Each line starting at the one that contains "1. The hunks, in order." and ending at the one that contains "2. Does dispatch" must be returned exactly, and the rest of the listing is left out.

=== Study material ===

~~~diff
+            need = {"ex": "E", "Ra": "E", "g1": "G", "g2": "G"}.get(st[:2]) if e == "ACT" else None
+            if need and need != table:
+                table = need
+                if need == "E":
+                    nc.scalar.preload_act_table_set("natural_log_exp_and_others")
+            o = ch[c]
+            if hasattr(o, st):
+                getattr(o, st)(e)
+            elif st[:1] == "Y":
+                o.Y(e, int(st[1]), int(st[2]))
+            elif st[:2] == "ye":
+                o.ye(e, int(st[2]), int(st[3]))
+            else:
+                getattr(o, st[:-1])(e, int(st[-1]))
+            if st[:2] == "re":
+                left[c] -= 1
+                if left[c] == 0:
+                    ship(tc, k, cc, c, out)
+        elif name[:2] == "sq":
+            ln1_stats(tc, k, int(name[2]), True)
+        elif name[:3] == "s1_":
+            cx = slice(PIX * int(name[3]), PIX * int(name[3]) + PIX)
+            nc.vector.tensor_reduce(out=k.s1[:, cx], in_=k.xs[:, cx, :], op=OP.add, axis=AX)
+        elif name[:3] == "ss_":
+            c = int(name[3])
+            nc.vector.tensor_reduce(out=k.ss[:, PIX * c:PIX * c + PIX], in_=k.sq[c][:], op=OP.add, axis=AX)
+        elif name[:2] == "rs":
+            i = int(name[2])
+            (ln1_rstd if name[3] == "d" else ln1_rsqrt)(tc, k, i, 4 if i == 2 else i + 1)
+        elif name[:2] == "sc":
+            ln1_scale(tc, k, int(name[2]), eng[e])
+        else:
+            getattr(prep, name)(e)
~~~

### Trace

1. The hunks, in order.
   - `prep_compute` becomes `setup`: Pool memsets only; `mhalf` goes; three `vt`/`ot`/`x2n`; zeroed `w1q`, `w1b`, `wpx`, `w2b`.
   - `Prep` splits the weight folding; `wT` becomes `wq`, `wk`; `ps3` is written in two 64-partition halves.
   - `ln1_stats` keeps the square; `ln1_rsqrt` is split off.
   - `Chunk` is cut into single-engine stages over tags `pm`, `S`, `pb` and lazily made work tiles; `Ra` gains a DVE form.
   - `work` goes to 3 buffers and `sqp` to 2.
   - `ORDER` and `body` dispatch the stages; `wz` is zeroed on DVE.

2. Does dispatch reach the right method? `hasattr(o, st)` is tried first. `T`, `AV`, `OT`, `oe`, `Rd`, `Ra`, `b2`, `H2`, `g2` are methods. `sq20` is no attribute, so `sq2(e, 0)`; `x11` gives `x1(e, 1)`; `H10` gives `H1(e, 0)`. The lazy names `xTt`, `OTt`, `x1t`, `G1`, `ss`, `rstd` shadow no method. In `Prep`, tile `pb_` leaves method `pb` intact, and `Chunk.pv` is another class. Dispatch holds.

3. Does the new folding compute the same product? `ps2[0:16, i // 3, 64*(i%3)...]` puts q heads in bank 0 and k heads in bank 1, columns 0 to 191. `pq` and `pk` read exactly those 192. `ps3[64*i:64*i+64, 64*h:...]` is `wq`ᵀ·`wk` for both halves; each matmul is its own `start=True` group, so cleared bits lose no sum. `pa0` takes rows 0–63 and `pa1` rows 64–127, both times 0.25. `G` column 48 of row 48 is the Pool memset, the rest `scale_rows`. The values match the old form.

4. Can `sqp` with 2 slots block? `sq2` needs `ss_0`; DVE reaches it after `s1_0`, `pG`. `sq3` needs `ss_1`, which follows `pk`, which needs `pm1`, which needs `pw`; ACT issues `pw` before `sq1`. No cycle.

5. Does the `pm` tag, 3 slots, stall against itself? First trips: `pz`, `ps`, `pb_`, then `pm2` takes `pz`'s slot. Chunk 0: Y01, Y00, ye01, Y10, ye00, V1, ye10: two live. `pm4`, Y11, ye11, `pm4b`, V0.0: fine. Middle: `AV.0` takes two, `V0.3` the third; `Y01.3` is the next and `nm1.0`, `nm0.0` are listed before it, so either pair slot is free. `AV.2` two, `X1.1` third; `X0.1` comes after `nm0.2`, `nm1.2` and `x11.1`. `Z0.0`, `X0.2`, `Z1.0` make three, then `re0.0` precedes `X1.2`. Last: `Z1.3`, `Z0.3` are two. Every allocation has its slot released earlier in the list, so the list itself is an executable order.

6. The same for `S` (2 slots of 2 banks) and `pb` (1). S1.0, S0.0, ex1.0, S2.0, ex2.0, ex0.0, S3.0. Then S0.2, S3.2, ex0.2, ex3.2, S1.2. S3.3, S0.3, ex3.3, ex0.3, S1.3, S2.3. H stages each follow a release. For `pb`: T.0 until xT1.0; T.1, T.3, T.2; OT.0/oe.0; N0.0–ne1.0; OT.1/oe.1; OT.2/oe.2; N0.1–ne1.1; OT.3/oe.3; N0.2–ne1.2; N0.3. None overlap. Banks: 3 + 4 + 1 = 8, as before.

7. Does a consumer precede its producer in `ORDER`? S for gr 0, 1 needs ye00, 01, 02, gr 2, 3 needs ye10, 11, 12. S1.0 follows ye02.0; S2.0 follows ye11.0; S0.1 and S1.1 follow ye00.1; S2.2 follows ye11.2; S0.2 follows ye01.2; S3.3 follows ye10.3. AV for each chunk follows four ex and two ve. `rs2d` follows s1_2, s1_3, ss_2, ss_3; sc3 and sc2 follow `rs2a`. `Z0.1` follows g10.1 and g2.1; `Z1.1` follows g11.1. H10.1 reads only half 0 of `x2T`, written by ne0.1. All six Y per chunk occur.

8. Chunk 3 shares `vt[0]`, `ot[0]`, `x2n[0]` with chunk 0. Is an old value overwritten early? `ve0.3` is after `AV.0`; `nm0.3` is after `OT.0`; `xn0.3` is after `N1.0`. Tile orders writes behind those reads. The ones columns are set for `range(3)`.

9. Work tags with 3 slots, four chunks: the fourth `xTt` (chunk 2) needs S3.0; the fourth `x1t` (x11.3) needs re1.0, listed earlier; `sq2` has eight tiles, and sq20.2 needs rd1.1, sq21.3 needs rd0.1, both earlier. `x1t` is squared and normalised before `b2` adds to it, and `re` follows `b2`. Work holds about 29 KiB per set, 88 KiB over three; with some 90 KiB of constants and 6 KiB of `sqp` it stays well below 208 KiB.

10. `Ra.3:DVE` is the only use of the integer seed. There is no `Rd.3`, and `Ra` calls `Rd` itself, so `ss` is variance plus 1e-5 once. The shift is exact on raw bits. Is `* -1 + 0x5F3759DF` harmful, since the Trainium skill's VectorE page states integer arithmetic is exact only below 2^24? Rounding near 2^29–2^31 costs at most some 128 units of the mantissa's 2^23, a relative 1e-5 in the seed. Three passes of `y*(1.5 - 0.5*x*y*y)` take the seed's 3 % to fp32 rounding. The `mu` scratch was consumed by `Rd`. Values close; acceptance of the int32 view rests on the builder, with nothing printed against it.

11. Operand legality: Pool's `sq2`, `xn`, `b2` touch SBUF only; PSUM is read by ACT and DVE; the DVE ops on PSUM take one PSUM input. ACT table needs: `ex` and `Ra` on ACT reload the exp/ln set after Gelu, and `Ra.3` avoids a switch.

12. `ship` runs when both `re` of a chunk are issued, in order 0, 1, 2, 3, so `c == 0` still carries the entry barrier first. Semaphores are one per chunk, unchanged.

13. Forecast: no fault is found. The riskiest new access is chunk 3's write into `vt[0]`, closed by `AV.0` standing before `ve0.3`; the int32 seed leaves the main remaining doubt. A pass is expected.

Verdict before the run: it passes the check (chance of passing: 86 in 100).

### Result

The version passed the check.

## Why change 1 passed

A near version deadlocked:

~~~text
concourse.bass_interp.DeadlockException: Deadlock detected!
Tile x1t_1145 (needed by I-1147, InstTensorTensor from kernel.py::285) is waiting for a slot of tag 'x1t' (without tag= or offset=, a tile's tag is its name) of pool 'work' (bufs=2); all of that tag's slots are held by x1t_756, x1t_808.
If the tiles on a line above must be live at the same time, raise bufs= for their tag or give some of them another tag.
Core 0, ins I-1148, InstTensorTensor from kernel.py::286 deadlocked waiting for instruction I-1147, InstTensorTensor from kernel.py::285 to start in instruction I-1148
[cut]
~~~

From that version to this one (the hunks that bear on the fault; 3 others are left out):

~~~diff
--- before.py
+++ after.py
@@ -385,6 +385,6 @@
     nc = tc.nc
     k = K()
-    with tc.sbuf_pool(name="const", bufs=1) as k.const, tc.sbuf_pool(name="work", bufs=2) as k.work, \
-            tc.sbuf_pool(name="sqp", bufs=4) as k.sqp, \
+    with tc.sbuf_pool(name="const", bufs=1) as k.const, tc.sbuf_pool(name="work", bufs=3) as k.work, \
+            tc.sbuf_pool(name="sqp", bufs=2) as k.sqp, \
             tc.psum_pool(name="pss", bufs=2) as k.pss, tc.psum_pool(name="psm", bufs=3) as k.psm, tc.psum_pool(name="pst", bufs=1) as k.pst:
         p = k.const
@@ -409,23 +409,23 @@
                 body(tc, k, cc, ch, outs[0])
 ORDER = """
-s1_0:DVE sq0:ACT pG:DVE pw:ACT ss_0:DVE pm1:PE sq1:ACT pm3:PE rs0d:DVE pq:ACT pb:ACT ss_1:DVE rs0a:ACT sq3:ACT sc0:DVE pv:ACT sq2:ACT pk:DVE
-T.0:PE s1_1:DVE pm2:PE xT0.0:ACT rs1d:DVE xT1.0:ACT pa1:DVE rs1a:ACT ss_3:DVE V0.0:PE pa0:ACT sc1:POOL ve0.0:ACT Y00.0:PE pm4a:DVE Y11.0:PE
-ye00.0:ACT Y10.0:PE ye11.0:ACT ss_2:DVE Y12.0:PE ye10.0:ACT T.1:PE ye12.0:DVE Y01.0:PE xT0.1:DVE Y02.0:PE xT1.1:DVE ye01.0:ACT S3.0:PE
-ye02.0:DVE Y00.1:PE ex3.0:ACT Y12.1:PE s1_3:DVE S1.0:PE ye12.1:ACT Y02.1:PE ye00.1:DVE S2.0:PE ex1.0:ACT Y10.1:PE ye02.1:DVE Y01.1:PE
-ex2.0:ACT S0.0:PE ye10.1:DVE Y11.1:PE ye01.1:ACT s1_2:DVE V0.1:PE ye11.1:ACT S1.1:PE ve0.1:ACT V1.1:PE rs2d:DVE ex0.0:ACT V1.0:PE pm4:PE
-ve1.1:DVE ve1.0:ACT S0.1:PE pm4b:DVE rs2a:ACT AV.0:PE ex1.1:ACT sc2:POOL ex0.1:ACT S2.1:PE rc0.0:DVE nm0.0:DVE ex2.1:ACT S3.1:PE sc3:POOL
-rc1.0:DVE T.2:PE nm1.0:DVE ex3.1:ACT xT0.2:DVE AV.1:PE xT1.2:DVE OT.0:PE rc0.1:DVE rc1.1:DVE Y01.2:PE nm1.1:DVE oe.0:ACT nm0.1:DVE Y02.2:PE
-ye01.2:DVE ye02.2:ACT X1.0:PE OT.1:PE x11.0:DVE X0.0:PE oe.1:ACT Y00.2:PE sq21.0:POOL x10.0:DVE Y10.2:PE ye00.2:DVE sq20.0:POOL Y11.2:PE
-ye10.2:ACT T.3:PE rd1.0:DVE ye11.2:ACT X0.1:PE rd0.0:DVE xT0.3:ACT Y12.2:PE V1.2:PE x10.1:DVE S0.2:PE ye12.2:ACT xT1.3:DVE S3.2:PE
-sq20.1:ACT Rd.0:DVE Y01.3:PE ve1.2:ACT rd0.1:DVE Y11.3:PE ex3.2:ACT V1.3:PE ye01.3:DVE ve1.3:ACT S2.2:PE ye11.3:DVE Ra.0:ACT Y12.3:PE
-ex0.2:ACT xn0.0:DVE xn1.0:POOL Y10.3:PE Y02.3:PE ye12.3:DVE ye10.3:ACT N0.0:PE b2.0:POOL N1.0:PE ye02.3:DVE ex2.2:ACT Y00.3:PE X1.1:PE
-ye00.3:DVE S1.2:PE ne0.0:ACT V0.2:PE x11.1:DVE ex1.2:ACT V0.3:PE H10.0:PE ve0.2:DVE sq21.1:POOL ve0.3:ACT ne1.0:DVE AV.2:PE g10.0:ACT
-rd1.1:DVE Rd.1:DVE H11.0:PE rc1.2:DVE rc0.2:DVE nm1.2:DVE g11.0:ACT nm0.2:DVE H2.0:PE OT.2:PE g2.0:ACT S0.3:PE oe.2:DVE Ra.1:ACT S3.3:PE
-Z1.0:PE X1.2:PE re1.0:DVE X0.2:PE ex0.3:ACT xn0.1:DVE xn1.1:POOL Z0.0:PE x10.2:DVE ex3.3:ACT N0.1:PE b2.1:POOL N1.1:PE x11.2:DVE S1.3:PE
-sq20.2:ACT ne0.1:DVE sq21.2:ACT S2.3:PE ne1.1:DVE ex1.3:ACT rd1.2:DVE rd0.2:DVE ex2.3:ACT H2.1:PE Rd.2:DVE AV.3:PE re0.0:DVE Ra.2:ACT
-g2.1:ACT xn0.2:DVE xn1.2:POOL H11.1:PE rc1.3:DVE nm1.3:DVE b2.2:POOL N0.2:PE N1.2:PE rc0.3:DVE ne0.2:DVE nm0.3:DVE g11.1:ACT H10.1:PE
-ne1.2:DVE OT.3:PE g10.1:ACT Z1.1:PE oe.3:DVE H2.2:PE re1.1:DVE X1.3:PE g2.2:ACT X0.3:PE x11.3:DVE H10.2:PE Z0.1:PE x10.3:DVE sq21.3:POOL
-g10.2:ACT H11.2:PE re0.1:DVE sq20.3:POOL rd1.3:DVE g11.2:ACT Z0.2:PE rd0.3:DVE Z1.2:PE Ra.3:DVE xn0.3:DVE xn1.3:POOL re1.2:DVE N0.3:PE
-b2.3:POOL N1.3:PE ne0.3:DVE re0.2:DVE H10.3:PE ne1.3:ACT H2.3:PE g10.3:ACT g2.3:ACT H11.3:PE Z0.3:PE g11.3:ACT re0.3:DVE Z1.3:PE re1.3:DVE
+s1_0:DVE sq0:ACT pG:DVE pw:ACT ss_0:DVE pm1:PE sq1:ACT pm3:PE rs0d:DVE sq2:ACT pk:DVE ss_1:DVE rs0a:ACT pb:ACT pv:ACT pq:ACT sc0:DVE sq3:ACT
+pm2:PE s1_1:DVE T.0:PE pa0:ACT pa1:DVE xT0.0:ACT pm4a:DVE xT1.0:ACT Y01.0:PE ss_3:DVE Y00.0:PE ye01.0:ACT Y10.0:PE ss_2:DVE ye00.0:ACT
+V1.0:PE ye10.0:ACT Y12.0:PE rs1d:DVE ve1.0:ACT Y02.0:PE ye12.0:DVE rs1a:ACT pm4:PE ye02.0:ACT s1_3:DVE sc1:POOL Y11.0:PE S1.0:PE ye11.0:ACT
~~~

===

• **Reply to the task**:
1. The hunks, in order.
   - `prep_compute` becomes `setup`: Pool memsets only; `mhalf` goes; three `vt`/`ot`/`x2n`; zeroed `w1q`, `w1b`, `wpx`, `w2b`.
   - `Prep` splits the weight folding; `wT` becomes `wq`, `wk`; `ps3` is written in two 64-partition halves.
   - `ln1_stats` keeps the square; `ln1_rsqrt` is split off.
   - `Chunk` is cut into single-engine stages over tags `pm`, `S`, `pb` and lazily made work tiles; `Ra` gains a DVE form.
   - `work` goes to 3 buffers and `sqp` to 2.
   - `ORDER` and `body` dispatch the stages; `wz` is zeroed on DVE.

2. Does dispatch reach the right method? `hasattr(o, st)` is tried first. `T`, `AV`, `OT`, `oe`, `Rd`, `Ra`, `b2`, `H2`, `g2` are methods. `sq20` is no attribute, so `sq2(e, 0)`; `x11` gives `x1(e, 1)`; `H10` gives `H1(e, 0)`. The lazy names `xTt`, `OTt`, `x1t`, `G1`, `ss`, `rstd` shadow no method. In `Prep`, tile `pb_` leaves method `pb` intact, and `Chunk.pv` is another class. Dispatch holds.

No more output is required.